There was a lot of old Florida Cracker kind of crime up there. But it was an interesting place. Spring Hill and the coast side are practically suburbs of Tampa/St. Pete and Brooksville is old school Florida. They always had competing values there, so a lot of crime because of that. I had a lot of fun. A lot of fun.
And yeah, you're right about the insider stuff. That's why I have a lot of friends still down there in law enforcement because they knew they could trust me.
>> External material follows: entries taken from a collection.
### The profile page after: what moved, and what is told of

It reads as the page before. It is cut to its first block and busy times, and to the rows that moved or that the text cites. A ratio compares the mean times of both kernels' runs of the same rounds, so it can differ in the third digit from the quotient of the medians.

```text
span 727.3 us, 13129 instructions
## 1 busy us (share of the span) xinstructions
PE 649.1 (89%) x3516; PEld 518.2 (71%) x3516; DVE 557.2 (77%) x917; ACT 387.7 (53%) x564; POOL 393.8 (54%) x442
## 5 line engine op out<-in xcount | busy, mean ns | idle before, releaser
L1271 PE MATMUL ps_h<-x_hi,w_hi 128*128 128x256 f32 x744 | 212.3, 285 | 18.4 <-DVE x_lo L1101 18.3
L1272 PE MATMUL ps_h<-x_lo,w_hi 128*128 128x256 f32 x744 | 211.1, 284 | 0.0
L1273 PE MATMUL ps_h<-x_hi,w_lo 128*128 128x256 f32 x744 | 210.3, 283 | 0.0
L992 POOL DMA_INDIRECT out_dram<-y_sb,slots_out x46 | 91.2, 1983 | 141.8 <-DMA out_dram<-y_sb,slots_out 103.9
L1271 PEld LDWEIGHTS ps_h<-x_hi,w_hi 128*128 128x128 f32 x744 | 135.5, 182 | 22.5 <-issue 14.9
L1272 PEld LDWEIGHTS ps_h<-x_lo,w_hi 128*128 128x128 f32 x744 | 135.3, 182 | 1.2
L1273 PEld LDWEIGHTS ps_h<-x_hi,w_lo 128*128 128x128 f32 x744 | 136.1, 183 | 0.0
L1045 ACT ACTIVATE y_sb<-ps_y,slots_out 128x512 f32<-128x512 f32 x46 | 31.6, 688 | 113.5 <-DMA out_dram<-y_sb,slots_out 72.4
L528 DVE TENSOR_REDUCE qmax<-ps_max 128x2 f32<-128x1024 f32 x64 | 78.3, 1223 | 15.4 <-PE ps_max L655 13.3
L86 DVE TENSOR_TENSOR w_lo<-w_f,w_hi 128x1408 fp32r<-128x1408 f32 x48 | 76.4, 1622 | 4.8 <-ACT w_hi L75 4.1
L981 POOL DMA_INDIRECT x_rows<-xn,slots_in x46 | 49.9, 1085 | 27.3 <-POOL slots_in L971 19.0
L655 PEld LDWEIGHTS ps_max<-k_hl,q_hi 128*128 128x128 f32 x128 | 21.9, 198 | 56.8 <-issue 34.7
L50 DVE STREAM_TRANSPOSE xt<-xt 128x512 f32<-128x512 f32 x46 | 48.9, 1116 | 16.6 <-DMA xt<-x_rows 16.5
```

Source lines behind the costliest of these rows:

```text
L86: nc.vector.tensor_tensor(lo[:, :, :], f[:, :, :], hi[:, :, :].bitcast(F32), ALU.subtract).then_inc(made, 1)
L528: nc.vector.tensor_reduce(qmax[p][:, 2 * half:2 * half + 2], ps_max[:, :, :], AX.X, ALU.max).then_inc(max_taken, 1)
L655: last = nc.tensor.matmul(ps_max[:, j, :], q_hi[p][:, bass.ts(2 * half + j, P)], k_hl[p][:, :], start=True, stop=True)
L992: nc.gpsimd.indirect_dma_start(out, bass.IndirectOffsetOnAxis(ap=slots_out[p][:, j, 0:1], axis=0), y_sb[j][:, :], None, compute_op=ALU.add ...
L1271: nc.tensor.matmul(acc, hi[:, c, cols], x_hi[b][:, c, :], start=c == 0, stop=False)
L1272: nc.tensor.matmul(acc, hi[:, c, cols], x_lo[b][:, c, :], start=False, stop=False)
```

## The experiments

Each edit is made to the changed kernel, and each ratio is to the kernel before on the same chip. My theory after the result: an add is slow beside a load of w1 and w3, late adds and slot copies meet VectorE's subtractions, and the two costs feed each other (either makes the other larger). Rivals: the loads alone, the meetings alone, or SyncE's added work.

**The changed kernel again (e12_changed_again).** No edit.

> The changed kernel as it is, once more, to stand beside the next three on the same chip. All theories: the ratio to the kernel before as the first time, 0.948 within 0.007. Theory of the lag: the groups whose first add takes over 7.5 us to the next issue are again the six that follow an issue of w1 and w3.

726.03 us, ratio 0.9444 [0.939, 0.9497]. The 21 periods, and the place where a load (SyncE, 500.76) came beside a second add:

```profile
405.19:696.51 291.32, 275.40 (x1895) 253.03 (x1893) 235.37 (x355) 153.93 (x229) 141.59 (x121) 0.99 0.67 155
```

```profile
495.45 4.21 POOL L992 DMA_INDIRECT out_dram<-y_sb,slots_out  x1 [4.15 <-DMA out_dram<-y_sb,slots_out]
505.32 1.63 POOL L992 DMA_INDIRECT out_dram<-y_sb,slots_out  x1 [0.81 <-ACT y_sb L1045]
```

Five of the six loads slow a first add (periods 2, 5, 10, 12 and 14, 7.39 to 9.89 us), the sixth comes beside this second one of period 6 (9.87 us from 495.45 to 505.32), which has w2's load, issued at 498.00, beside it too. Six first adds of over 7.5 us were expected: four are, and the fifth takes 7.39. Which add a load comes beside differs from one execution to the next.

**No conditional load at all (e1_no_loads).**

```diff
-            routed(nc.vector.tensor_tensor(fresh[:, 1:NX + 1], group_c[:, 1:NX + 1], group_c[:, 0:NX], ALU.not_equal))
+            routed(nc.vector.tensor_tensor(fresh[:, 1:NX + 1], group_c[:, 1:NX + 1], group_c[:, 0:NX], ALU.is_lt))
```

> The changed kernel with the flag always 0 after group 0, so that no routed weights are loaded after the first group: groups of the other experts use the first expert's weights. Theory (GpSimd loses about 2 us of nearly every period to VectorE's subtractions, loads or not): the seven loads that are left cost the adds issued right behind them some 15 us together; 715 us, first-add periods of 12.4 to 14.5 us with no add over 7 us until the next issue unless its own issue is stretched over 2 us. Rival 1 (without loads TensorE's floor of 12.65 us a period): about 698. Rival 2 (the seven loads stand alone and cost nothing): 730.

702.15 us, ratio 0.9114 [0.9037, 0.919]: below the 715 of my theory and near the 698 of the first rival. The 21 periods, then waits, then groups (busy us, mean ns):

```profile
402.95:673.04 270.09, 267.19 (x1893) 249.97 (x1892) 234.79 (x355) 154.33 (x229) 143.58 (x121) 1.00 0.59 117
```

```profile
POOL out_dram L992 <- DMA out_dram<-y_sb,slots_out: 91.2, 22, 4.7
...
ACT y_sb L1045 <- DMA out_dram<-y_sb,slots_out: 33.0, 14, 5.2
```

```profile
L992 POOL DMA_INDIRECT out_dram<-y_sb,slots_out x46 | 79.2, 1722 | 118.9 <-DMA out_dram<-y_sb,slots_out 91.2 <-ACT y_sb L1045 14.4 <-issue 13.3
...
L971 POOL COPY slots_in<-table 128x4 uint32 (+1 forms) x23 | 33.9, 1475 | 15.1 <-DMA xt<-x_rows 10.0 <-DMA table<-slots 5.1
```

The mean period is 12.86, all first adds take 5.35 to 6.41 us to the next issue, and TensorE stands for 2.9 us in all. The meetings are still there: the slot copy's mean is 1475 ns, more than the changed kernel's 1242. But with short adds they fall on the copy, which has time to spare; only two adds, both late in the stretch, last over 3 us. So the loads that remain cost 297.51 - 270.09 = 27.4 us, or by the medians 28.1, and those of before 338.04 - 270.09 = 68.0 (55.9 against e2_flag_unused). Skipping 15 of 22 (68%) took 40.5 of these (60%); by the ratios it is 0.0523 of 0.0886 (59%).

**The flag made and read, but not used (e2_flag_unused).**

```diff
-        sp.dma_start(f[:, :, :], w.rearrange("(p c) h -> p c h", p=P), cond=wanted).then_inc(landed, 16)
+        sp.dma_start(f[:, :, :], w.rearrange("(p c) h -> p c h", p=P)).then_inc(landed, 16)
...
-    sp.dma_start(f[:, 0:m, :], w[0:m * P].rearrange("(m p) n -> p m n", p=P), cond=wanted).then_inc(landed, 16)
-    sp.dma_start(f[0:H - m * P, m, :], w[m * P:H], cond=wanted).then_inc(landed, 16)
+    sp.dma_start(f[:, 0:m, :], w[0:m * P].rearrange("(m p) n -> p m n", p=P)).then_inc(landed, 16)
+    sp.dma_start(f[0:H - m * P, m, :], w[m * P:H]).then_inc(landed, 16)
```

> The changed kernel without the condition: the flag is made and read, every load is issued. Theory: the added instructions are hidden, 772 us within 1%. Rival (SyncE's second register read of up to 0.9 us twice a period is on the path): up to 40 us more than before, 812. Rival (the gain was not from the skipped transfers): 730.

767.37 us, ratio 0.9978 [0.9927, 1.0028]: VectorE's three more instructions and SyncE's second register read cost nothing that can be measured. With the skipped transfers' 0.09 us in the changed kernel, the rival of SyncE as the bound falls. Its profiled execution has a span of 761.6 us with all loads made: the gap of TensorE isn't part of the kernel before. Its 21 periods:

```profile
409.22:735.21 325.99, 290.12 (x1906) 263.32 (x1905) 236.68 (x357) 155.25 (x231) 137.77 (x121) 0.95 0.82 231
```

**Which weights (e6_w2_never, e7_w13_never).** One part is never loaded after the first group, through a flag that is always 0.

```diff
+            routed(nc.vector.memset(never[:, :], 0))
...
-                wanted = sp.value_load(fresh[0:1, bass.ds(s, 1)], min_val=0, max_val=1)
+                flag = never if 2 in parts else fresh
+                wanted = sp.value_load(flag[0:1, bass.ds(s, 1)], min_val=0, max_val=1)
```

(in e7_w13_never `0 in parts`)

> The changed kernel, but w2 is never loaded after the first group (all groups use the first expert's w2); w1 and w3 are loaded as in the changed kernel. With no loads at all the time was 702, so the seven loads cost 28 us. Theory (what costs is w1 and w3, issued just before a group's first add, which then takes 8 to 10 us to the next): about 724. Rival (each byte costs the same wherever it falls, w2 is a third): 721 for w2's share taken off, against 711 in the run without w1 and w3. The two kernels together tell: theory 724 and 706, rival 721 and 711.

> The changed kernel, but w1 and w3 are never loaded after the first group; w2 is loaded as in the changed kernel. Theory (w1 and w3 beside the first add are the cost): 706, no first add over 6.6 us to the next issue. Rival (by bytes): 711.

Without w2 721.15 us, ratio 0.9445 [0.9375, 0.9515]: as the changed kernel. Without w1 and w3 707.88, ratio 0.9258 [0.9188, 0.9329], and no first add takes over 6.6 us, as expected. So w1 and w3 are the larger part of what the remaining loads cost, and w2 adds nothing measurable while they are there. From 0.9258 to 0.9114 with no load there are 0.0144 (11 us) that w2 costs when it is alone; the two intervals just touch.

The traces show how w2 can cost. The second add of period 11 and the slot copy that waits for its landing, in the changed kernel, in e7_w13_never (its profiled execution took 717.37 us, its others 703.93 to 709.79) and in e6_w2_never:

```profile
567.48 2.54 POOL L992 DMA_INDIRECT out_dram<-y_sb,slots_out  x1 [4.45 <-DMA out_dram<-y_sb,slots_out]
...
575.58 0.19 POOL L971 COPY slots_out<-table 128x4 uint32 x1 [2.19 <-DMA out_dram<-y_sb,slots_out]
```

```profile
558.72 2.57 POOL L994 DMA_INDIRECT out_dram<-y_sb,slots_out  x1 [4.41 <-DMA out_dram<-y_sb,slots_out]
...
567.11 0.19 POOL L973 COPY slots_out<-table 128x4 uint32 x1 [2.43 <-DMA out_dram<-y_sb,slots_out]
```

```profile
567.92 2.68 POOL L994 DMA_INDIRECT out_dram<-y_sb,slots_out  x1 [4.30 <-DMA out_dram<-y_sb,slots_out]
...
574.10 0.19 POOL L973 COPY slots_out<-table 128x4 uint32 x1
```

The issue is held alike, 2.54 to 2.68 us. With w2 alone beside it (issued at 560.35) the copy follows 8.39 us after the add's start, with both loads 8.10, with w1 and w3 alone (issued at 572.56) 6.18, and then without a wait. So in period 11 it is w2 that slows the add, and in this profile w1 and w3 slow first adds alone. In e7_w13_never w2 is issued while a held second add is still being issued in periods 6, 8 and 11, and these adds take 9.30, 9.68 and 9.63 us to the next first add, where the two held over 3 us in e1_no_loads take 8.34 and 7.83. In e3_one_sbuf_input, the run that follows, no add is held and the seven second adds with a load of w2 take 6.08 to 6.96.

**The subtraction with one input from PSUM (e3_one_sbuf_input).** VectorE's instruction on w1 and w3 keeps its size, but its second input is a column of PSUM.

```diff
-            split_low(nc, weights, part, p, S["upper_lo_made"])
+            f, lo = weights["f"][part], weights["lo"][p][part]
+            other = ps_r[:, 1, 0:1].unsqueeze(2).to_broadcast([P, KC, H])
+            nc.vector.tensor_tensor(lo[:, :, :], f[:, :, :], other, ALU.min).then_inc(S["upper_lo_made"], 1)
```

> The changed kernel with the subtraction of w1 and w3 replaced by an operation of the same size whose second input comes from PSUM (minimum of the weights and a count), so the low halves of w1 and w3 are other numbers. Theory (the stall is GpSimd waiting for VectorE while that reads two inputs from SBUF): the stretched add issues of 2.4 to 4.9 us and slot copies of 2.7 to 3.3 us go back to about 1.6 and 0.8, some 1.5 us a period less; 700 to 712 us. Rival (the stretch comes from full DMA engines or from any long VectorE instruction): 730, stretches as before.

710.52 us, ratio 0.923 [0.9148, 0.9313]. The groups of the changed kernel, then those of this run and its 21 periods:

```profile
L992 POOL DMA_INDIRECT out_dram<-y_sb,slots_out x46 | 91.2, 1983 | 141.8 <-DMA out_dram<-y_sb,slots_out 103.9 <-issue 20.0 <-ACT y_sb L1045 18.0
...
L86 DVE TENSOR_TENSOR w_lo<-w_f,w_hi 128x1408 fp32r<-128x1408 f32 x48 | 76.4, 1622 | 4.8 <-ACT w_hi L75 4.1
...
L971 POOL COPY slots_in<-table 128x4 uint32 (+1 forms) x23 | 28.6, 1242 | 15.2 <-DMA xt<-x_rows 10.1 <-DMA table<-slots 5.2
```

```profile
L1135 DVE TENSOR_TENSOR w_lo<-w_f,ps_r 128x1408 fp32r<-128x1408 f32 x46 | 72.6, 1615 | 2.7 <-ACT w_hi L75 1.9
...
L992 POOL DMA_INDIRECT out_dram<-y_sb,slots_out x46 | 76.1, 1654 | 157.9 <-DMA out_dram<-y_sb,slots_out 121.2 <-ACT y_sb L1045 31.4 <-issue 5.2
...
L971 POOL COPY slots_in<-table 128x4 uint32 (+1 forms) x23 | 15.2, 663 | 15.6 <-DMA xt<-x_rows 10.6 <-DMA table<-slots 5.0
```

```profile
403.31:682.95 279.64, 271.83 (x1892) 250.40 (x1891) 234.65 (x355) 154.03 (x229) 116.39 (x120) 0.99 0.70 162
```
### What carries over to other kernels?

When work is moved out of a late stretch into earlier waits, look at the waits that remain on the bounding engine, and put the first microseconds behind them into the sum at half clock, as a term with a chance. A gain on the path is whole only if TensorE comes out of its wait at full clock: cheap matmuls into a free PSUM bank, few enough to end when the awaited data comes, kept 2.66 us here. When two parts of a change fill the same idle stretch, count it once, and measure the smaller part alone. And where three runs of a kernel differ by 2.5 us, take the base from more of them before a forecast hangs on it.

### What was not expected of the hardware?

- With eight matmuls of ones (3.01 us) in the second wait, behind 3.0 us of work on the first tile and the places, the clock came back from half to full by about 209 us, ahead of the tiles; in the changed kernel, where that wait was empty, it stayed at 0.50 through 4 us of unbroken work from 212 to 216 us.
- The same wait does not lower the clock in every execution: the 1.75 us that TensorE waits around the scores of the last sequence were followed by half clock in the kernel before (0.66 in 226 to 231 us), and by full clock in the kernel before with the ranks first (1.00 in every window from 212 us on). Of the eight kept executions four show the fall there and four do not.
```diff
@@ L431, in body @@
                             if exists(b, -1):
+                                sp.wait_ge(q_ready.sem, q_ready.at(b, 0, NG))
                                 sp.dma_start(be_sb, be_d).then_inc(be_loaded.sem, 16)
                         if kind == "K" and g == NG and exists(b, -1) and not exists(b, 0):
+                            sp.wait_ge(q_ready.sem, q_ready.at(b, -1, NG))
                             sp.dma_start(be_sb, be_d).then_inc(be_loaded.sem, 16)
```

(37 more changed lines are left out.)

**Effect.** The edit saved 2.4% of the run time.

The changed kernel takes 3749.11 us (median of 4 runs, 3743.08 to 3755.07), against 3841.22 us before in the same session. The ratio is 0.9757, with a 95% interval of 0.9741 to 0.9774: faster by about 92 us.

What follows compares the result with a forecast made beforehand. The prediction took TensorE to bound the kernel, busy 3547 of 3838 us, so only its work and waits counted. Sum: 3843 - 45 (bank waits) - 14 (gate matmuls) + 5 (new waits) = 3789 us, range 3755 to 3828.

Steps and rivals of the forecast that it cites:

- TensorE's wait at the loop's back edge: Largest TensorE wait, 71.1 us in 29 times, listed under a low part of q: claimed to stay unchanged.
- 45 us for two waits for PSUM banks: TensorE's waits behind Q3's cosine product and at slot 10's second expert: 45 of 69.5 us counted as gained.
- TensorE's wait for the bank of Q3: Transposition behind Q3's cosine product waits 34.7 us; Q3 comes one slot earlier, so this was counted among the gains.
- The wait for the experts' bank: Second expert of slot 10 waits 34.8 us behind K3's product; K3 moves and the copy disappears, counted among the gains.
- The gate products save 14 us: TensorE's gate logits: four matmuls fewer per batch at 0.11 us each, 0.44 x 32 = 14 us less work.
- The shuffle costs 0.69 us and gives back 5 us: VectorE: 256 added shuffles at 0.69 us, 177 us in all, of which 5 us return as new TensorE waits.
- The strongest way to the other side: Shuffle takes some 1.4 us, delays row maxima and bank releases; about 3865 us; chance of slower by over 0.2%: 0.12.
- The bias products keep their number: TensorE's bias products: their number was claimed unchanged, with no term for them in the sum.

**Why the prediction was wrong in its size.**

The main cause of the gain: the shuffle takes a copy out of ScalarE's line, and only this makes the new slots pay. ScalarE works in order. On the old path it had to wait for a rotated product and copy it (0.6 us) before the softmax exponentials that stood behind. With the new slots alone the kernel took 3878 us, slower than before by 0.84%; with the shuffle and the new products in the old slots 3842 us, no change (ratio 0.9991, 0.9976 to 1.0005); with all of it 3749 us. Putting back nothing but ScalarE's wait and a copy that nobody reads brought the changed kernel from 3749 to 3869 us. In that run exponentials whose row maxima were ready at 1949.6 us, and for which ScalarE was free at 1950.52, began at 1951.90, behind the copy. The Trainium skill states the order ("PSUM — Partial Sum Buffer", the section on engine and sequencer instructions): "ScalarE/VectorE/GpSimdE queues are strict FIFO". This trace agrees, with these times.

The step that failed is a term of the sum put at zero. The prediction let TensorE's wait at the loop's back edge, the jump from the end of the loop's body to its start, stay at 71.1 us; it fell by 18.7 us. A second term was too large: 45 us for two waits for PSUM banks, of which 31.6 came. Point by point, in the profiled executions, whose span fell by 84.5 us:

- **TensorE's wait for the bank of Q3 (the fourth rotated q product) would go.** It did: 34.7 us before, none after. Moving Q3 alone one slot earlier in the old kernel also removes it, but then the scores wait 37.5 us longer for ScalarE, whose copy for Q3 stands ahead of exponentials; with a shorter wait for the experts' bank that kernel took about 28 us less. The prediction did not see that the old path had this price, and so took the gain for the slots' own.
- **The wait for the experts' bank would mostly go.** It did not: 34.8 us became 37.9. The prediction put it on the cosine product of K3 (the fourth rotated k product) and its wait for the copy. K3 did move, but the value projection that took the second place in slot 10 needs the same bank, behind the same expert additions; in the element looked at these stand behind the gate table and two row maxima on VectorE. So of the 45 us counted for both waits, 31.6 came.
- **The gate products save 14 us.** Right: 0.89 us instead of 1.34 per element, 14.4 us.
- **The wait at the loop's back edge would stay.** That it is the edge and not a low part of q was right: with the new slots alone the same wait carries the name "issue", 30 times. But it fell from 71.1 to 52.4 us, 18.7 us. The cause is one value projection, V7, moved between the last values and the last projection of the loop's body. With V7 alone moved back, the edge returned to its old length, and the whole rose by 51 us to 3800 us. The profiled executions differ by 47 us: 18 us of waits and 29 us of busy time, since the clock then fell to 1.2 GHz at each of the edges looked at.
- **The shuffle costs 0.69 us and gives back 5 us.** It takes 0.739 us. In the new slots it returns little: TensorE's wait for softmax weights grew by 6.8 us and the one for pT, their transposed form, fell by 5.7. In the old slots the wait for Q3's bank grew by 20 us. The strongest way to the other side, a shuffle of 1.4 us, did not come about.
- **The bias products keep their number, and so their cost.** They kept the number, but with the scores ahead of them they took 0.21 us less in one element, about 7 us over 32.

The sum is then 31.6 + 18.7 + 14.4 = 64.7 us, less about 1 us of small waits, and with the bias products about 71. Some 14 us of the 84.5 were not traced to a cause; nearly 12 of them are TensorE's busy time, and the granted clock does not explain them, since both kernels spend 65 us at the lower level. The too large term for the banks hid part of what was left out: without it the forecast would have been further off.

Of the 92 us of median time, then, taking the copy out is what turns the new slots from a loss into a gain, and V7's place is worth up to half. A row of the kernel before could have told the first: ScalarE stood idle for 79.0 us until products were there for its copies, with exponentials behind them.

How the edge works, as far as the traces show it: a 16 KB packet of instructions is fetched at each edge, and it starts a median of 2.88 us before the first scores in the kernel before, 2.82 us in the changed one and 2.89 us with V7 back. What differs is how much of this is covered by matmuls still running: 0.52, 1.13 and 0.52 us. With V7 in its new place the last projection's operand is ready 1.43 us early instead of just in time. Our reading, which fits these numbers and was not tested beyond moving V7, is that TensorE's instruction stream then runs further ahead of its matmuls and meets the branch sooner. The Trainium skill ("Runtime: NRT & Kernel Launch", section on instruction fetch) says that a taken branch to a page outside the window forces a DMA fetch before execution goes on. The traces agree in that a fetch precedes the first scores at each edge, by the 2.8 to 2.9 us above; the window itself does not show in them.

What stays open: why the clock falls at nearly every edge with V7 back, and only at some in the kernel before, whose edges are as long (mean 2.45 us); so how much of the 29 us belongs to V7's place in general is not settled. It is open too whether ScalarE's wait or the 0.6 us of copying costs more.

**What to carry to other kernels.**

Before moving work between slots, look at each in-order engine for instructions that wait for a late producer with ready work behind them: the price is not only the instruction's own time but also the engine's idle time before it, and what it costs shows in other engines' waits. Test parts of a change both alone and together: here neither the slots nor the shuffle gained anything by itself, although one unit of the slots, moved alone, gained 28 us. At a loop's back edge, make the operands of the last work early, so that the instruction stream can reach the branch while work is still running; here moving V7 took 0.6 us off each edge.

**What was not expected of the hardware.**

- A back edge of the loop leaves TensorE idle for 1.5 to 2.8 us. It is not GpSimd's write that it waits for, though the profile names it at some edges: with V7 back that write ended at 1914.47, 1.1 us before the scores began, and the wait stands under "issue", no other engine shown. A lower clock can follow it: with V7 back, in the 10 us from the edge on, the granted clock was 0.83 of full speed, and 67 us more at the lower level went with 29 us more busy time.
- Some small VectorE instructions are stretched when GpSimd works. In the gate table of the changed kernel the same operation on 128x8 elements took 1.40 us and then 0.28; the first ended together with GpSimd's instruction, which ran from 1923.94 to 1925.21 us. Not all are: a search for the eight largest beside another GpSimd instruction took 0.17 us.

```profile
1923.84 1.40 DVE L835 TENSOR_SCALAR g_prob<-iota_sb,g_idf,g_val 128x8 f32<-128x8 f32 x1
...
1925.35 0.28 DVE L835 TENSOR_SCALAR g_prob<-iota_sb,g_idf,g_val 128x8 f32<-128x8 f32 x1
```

I was with the Post/Times in West Palm. I guess they're the Times now.
I left there figuring as a free-lancer I could write from anywhere. So I headed north until I ran out of stoplights and settled in Sebring in Highlands County.
Rick Mofina, the Canadian thriller writer also comes to mind here. I suppose it's because journalists are good writers to begin with...remember, Hemmingway was a journalist for the Kansas City Star before he became a great novelist.
I have two friends who are journalists, but who have both expressed that they can't get past that inner critic. editor in chief to complete a manuscript.
After reading the profiles of some members who backgrounds in law enforcement, I found myself wondering how people without similar backgrounds approached writing crime fiction. I have no background in law enforcement. I have no background in law violation. This used to give me a mild case of inferiority complex as a writer (the enforcement, not the violation part), but I believe it all ultimately comes down to what's between the sheets...of the crime novel. If your stuff is good, I think you could be a Tibetian monk and still capture fans. I don't think you should feel like the words from the Linda Rondstadt song, “you’re no good", are directed at you just because you've never written about crime scenes, or reported to them for a living.